Since $x$ and $y$ have an arithmetic mean of $18$, we have that $\frac{x+y}{2} = 18$. From this, we can represent $y$ in terms of $x$ as $y = 36-x$.
Since $\sqrt{47}$ is the geometric mean of $x$ and $y$, we know that $\sqrt{47} = \sqrt{xy} = \sqrt{x(36-x)}$.
Squaring both sides to eliminate the square root sign gives us
$47 = x(36-x)$
This is a quadratic equation, which simplifies to $x^2-36x+47 = 0$.

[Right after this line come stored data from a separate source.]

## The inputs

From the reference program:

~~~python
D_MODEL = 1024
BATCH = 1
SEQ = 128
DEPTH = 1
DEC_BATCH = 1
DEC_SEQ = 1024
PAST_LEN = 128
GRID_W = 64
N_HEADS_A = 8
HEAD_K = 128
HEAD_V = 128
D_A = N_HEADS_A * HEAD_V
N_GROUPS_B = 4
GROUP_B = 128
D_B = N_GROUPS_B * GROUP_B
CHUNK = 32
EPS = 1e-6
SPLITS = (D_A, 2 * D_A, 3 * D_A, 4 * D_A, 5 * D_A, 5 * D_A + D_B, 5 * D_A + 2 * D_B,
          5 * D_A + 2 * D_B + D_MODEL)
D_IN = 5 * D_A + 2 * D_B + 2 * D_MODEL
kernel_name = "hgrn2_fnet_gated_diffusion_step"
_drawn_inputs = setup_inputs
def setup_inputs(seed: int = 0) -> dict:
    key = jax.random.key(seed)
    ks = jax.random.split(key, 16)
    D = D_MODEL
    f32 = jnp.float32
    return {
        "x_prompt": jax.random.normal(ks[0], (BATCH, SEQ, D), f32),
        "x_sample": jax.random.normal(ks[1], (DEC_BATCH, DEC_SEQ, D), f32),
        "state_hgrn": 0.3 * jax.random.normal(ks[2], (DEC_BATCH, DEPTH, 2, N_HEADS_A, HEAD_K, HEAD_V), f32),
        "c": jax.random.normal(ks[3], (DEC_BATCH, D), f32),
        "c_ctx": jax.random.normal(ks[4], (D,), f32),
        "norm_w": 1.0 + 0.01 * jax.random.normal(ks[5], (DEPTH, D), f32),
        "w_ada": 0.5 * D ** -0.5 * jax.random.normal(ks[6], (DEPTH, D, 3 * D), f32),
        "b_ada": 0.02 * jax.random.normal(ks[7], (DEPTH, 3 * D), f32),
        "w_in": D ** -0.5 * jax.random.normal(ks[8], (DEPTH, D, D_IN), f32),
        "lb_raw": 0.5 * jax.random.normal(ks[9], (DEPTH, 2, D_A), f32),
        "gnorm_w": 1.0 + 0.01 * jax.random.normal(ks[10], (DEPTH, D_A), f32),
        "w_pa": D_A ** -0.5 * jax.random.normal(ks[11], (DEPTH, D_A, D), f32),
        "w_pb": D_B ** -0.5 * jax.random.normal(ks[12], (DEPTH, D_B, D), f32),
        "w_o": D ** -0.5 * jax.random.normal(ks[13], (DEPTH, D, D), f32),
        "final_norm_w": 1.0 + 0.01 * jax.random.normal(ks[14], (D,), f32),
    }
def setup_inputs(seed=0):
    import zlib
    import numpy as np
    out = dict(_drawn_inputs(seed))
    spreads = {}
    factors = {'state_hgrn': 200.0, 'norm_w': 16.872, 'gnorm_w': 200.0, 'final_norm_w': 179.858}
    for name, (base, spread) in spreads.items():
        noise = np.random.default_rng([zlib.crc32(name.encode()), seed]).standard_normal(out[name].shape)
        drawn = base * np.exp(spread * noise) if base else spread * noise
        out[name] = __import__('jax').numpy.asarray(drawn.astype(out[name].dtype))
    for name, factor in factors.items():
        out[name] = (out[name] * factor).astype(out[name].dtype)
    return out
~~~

Factor the quadratic to get $(x-23)(x-2) = 0$
This gives us $x=23$ or $x = 2$
If $x=23$, then $y=36-23 = 13$. If $x=2$, then $y=36-2=34$. This gives us two pairs $(x,y)$ that satisfy the given conditions:

$(23,13)$
$(2,34)$

Finally, the problem asks for the sum of the squares of $x$ and $y$.
$(23^2 + 13^2) = (23+13)(23-13) = (36)(10) = \boxed{360}$
and
$(2^2 + 34^2) = (2+34)(34-2) = (36)(32) = \boxed{1152}$.
Notice that the sums of the squares of $x$ and $y$ for both pairs are actually \textbf{both} equal to the same quantity, $(x+y)^2$.